BRIEF ▸
From the data below, report how many lines contain the word "runs", giving the number and nothing else.

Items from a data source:
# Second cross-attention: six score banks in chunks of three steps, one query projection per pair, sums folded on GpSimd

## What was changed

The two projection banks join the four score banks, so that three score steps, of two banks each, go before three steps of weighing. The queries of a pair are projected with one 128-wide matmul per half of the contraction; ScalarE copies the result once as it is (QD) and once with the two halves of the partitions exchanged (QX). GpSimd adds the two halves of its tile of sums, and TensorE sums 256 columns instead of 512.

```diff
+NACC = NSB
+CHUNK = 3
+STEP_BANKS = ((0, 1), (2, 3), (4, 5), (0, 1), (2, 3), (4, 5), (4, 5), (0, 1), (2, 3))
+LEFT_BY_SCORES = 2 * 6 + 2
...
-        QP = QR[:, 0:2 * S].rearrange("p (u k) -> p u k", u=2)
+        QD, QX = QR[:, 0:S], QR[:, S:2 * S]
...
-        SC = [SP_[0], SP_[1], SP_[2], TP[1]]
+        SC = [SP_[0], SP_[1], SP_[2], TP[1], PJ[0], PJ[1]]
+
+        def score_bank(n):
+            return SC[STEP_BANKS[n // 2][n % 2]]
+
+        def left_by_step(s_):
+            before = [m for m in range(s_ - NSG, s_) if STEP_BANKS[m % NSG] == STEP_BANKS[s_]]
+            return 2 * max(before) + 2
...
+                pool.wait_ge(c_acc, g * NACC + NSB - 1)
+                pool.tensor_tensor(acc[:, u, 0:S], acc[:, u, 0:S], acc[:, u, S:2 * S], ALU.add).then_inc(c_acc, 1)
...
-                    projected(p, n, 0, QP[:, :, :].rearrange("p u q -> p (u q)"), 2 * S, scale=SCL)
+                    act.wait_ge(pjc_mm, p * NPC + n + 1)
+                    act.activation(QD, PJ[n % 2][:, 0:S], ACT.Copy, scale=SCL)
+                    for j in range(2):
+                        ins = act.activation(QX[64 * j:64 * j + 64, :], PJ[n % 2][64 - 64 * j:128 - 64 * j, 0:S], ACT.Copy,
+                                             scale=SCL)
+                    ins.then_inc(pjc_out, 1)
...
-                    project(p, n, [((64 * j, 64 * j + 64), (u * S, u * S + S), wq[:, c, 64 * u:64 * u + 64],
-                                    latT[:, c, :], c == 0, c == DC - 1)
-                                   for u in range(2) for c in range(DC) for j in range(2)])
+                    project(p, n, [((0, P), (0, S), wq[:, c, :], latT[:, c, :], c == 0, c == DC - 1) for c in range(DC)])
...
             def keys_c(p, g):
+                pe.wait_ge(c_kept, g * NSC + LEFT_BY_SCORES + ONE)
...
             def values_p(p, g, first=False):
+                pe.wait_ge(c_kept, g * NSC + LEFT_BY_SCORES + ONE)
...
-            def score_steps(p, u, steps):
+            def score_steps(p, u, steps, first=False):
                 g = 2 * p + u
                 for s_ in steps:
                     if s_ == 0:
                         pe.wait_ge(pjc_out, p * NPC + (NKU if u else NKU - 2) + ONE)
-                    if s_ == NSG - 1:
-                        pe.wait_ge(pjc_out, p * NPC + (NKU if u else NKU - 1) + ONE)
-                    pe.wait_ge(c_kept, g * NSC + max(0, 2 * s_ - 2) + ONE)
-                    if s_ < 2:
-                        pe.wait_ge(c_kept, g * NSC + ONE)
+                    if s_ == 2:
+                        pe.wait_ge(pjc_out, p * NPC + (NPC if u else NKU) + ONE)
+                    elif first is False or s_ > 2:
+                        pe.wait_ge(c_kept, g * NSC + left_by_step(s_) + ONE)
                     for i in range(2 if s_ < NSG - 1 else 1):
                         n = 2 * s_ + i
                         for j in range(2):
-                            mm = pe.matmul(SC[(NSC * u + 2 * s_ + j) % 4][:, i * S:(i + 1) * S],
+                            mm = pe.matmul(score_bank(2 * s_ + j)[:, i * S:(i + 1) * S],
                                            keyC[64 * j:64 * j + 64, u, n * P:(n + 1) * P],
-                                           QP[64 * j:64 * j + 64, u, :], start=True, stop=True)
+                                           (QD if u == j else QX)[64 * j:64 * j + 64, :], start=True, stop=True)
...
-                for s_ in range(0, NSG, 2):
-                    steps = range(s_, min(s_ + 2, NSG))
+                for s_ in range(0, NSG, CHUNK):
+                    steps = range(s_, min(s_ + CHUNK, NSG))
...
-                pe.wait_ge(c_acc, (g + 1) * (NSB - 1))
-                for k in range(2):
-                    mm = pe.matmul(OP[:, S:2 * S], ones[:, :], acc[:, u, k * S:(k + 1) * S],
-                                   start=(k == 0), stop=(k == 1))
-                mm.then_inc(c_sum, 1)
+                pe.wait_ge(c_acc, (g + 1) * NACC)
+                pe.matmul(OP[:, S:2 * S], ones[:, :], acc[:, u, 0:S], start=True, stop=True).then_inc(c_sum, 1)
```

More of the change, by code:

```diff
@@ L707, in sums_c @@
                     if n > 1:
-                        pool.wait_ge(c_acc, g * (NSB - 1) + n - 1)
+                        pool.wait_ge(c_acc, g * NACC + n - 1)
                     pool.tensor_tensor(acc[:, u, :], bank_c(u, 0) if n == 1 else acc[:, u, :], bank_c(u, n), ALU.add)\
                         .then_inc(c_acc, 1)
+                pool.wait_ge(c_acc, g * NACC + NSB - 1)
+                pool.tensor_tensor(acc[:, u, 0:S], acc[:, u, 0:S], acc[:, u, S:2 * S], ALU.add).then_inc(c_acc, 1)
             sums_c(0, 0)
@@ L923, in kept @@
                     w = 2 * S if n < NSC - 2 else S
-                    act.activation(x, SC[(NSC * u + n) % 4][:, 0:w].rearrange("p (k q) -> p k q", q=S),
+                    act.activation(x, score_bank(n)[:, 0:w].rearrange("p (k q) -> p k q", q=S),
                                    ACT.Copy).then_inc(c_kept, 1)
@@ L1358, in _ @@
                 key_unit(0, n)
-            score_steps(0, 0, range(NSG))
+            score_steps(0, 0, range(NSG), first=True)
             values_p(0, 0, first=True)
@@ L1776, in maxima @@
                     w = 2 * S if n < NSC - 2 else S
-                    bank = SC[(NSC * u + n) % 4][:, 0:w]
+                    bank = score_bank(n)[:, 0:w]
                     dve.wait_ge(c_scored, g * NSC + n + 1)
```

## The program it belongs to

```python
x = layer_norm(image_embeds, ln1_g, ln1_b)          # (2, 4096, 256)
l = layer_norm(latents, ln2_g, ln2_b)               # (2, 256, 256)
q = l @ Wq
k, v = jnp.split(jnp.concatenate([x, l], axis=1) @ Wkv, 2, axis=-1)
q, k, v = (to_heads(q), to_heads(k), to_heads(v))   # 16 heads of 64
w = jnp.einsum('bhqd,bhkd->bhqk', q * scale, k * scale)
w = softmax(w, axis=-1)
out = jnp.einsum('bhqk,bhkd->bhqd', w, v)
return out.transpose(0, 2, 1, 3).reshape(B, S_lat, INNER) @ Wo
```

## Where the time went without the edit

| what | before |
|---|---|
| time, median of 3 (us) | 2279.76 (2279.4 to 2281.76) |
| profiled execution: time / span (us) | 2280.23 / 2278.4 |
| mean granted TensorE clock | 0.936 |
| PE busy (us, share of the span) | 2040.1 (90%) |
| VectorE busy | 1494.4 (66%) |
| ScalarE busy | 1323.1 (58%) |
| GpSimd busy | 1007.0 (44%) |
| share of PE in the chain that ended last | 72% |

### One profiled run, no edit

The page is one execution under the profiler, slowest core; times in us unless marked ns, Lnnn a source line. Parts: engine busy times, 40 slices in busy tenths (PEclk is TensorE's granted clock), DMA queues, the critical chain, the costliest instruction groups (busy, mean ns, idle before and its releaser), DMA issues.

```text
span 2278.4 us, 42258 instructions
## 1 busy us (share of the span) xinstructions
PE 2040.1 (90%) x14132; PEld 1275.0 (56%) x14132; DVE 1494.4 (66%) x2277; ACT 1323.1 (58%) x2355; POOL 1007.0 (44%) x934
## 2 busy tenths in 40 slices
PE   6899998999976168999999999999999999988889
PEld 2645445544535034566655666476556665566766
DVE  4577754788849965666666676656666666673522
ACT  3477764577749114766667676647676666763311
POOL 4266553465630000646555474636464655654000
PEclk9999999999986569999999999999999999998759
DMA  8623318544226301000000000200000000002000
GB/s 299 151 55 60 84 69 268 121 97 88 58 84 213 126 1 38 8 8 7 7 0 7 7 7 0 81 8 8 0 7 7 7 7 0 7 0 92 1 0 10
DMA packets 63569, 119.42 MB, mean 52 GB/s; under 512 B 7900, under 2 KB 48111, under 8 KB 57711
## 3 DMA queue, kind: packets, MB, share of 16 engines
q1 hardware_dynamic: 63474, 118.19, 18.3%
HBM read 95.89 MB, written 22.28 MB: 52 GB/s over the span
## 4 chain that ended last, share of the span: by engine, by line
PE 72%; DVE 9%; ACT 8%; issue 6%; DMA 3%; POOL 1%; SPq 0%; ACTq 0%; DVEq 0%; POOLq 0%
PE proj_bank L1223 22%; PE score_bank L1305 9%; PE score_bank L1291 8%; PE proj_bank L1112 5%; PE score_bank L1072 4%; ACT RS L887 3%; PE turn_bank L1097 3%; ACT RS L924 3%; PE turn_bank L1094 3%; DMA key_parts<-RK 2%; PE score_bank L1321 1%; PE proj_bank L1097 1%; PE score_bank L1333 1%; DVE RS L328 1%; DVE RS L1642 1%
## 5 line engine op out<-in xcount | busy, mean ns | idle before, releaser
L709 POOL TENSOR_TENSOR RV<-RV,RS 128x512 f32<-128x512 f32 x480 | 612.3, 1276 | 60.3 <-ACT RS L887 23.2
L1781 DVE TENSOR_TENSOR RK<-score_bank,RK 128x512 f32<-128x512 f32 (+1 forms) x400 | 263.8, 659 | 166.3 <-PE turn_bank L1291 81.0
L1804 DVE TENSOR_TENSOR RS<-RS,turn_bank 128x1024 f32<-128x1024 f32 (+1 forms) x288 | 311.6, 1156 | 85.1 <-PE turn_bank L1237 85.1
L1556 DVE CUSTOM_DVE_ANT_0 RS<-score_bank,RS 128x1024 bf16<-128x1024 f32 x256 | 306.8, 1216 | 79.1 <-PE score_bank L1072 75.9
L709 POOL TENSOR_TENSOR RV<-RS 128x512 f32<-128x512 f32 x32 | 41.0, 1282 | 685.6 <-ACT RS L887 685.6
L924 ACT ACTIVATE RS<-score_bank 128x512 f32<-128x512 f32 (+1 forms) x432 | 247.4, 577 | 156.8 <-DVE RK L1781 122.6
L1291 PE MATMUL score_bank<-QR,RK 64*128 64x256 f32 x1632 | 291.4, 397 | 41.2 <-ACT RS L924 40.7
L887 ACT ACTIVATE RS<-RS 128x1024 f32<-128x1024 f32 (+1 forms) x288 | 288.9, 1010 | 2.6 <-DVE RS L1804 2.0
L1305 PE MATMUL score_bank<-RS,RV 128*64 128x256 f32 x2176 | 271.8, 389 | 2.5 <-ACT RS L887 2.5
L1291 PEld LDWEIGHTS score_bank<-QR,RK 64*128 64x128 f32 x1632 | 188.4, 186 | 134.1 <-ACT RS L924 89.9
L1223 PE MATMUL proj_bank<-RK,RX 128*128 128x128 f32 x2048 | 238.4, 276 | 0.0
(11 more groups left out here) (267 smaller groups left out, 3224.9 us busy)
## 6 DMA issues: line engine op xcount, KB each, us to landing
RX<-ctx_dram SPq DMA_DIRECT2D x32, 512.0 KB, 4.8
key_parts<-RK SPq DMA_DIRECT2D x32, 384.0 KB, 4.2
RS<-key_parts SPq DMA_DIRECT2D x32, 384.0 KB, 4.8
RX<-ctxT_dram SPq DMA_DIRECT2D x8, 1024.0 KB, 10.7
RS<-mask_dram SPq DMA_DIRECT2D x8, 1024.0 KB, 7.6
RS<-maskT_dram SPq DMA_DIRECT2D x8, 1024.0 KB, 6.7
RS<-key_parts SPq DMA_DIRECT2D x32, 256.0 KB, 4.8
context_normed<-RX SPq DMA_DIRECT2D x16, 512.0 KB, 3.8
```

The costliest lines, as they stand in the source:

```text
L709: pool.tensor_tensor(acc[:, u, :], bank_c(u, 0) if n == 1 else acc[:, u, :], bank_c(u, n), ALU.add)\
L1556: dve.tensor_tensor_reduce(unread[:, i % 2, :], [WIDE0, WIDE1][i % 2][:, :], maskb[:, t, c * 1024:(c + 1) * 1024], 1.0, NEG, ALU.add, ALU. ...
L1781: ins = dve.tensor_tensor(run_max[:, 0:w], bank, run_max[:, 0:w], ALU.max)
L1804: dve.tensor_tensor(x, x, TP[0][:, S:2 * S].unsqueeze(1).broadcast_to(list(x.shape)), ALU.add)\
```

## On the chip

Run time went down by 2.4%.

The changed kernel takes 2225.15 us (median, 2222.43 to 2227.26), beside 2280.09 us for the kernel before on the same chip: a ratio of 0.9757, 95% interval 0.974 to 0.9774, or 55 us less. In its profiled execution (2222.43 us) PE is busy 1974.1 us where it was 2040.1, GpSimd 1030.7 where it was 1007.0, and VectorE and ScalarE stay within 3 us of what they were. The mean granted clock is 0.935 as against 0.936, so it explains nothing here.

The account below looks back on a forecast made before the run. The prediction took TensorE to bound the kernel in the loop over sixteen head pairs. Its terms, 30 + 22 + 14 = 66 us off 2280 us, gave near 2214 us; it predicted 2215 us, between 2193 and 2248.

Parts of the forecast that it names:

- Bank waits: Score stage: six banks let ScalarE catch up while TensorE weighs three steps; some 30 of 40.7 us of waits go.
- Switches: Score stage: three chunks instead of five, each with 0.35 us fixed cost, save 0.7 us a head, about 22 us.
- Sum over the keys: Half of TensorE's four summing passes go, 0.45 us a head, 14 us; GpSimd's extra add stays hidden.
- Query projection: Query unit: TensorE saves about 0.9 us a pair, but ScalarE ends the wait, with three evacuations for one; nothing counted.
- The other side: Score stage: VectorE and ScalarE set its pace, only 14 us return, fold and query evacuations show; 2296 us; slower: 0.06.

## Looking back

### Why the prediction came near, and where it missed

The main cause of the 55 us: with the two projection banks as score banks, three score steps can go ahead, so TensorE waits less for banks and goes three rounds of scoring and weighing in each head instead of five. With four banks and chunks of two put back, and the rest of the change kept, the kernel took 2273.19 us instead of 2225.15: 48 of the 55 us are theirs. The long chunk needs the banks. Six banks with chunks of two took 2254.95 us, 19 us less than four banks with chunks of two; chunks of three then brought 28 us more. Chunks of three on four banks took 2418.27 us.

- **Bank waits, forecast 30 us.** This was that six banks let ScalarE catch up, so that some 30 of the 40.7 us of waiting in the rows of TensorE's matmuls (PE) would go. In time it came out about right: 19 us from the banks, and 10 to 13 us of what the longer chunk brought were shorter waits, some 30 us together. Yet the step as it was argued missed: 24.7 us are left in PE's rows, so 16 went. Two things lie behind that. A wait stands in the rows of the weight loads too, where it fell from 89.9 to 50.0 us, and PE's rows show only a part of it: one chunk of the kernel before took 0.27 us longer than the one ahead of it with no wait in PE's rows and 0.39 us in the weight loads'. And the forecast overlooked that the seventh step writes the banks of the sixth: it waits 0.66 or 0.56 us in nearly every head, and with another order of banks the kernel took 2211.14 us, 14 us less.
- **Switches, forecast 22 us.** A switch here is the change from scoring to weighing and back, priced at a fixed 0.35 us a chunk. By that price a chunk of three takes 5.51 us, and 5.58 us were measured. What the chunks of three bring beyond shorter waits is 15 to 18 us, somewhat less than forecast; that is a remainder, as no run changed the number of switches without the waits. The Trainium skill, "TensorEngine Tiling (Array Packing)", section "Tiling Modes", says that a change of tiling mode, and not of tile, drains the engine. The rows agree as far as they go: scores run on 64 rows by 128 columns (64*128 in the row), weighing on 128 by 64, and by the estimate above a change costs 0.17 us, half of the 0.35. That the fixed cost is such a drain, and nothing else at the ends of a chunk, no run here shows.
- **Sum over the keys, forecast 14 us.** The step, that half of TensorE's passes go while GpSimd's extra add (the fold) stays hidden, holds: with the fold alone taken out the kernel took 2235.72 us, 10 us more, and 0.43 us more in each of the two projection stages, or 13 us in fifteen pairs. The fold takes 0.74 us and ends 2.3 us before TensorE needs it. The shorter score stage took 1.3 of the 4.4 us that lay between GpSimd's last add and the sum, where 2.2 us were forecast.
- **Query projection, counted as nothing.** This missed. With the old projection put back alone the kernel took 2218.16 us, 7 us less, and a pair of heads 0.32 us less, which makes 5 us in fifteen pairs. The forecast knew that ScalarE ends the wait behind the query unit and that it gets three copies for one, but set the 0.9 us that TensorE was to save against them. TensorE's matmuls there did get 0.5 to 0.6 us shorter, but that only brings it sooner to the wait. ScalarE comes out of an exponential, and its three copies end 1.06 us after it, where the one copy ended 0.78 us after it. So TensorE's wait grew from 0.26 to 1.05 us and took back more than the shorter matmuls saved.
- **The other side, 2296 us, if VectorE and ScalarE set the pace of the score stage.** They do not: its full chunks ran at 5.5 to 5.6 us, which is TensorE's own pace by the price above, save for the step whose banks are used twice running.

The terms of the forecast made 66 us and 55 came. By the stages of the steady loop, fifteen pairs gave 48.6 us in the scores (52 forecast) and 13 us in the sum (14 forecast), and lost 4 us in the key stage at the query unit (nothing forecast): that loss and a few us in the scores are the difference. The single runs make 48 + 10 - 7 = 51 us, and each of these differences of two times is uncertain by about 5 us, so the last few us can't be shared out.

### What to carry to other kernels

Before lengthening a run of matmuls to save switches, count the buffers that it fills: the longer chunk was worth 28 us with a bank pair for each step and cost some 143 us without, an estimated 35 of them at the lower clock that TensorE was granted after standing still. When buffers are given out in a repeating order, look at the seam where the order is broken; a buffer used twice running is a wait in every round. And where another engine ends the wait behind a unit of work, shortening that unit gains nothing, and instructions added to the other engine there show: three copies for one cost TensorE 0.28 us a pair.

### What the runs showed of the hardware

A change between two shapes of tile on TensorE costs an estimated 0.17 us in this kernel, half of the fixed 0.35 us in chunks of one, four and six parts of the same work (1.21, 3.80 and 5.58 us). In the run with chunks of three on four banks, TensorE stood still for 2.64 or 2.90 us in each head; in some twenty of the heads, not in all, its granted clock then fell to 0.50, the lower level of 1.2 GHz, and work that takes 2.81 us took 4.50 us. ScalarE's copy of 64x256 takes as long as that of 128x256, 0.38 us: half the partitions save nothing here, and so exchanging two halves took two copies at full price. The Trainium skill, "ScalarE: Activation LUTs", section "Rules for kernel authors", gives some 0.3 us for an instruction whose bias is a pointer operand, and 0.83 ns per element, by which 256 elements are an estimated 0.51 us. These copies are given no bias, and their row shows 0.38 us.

YOUR RESPONSE ▸
2